The Inner Life of Sounds: André Vida recommends Moritz von Oswald Trio’s Fetch
Hungarian-American saxophonist and composer André Vida is co-founder of the NYC collective Creative Trans-Informational Alliance and a frequent collaborator with musicians and artists as diverse as Oni Ayhun, Anthony Braxton and Tino Sehgal. His most recent release is the three- volume retrospective, Brud, put out last year by PAN Records. In the last issue of Electronic Beats he recommended Mati and the Music—a book on Mati Klarwein’s record covers.
The varied dimensions and sound worlds co-existing in the Moritz von Oswald Trio’s latest album, Fetch, has led me to think of several totally irrational metaphors to describe something I still can’t quite put my finger on. At first I invented some alchemical ritual where the paint scraped off a masterwork is reconstituted into a speaking body, but alchemy is such an incredibly unsatisfying metaphor to apply to excellent music—and so cheesy. Then I imagined collecting all of the money in the world and putting it into a pile to see if the value of our worldly experiences devoid of currency could simply be valued for what they are, and that sound would be some kind of currency but . . . what? Equally random. What I am scraping for here are the sounds. I want some metaphor that tells you how delicate and elegant these synthesized sounds are, draped against unpredictable live percussion, simultaneously driven by machine sequences, the three members hanging amongst each other, supporting both entropic and predictable tendencies at the same time. The music possesses that alertness that jazz musicians like Tony Williams or Wayne Shorter have used to elliptically shift everything in a breath or a blink. But the sounds themselves possess some inner life that I can’t figure out, as if they exist independently of us and are being reconstituted from some dormant state, each with its own sense of material memory. And I have been relistening over and over and over and still feel my ears extending from my tiptoes to try to figure out what it is that is so interesting and I still don’t know.

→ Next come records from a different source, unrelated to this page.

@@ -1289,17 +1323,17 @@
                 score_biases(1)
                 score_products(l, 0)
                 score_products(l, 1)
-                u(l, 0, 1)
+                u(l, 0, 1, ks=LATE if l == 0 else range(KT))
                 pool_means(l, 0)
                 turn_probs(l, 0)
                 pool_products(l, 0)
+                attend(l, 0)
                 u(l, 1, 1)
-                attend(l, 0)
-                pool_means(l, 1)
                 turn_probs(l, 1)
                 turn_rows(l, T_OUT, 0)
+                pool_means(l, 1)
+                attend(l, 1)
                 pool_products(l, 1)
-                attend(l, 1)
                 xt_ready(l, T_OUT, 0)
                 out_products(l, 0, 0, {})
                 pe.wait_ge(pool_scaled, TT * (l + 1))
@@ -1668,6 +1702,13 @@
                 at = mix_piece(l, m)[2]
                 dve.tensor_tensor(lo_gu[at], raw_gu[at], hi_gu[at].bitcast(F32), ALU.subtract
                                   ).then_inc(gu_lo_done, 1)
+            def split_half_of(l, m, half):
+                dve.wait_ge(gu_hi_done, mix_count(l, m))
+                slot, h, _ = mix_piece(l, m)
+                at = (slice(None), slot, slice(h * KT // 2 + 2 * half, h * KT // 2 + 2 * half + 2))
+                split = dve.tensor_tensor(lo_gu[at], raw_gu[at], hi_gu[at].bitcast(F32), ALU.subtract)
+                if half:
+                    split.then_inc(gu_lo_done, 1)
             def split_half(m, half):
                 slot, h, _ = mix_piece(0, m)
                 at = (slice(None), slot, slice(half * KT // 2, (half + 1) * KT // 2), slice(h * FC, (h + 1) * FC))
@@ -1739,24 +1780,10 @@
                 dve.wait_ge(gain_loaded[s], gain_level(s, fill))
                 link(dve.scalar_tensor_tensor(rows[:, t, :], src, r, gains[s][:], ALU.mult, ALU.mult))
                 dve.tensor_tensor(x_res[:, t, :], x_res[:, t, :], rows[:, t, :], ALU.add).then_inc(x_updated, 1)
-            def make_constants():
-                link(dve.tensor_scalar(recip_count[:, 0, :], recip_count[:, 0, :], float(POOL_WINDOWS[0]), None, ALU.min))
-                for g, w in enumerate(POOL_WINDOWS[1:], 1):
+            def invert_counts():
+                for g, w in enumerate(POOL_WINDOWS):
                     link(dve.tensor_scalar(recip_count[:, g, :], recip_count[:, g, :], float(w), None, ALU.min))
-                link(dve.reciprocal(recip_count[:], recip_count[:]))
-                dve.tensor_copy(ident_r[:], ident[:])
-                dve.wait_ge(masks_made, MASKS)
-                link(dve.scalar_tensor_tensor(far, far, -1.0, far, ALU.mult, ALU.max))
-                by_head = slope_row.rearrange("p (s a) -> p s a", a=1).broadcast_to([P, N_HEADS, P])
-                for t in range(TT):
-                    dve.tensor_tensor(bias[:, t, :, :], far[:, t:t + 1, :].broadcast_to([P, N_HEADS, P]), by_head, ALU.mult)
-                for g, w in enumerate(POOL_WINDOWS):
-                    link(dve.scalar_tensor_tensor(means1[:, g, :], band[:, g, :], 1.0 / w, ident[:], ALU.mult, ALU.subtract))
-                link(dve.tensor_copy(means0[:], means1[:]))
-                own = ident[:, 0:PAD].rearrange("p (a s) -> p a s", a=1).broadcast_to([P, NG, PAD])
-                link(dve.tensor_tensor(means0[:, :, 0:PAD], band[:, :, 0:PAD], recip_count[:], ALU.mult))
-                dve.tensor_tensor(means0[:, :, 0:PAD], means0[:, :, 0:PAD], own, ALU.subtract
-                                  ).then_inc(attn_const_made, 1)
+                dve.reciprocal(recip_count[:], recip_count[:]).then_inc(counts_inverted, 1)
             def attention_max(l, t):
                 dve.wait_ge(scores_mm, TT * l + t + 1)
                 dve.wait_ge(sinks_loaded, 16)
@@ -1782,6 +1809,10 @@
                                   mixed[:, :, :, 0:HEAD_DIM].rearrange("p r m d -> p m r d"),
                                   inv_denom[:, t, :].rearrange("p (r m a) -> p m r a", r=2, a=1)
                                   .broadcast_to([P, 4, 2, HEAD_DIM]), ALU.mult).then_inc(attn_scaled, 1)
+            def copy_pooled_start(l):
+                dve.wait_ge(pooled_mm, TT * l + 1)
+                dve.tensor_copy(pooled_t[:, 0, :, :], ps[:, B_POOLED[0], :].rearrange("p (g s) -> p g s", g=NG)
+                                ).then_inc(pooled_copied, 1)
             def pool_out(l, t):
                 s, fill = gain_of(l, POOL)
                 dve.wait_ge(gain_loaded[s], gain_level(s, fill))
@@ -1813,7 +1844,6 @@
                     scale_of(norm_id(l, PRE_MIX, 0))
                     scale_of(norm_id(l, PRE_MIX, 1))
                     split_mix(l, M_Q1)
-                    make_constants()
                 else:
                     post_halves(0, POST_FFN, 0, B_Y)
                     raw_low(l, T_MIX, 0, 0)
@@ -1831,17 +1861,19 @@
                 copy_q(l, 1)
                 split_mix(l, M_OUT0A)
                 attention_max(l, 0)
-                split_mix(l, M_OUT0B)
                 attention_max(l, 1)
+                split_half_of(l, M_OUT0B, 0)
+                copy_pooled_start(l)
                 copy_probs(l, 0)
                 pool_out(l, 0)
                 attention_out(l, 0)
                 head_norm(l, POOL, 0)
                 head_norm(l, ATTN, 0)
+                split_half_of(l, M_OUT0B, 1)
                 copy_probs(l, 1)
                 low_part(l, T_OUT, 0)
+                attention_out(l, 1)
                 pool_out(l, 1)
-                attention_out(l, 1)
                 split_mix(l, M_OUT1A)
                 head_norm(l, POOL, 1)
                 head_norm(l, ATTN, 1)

I just know that it is.
My first encounter with the Moritz von Oswald Trio was about five years ago at the Unsound Festival in Krakow. We were playing the same night in a very communist feeling theater built in the seventies. The space itself somehow seemed to want to claim authorship of all content. I remember sitting on one of the top rows of the grand carpeted amphitheater and feeling there was something impenetrable about the performance. The mood was very strong, but not in an emotional sense—as if they were engaged in unspoken dialogue with the building and the time- expanding and time-contracting happening all around us. It sounded like they were tricking the stage into submission. Years later, while working on Ari Benjamin Meyers’ Symphony X in collaboration with choreographer Tino Sehgal, I got the chance to play with Max Loderbauer. I remember dancing around the seventy-minute notated score while the audience danced around the fourteen-piece orchestra . .. and then Loderbauer’s refined and precise solo synthesizer interludes came in, recentering the entire gravity of the room.
Later, we were working on some music together and after recording some ideas, there was a hard disc crash and he just said, “Well it wasn’t quite right—let’s try it again.” I really respect that philosophy, and I imagine it’s one shared by Vladislav Delay and Moritz von Oswald, the trio’s other members. That idea of doing things until they’re just right is often obscured by the deceptively easy tools of digital editing in all forms of twenty-first century music. In the process of recording a studio album, documents from the “golden age”—the sixties and seventies—haunt most musicians like historiated footnotes, engraved with such delicate precision that even the vinyl seems to point out how degenerate our age of laptops and digital resources is. On “Jam”, with the additional contributions of Jonas Schoen’s woodwinds, Sebastian Studnitzky’s trumpet and Marc Muellbauer’s bass, I hear the group pointing directly back at one of those Miles Davis footnotes with newfound awareness of the dangers of revision- ism; a refracted but almost more direct view of the highly edited visions of Teo Macero and Miles.
I remember hearing an amazing musician say that he didn’t want to talk about what he does because then he would understand it himself and that’s the last thing he would want. Perhaps the most frustrating element in talking about this album is that it says everything on its own terms. It just makes me want to make music, not talk about it. ~
Published January 24, 2013. Words by Andre Vida.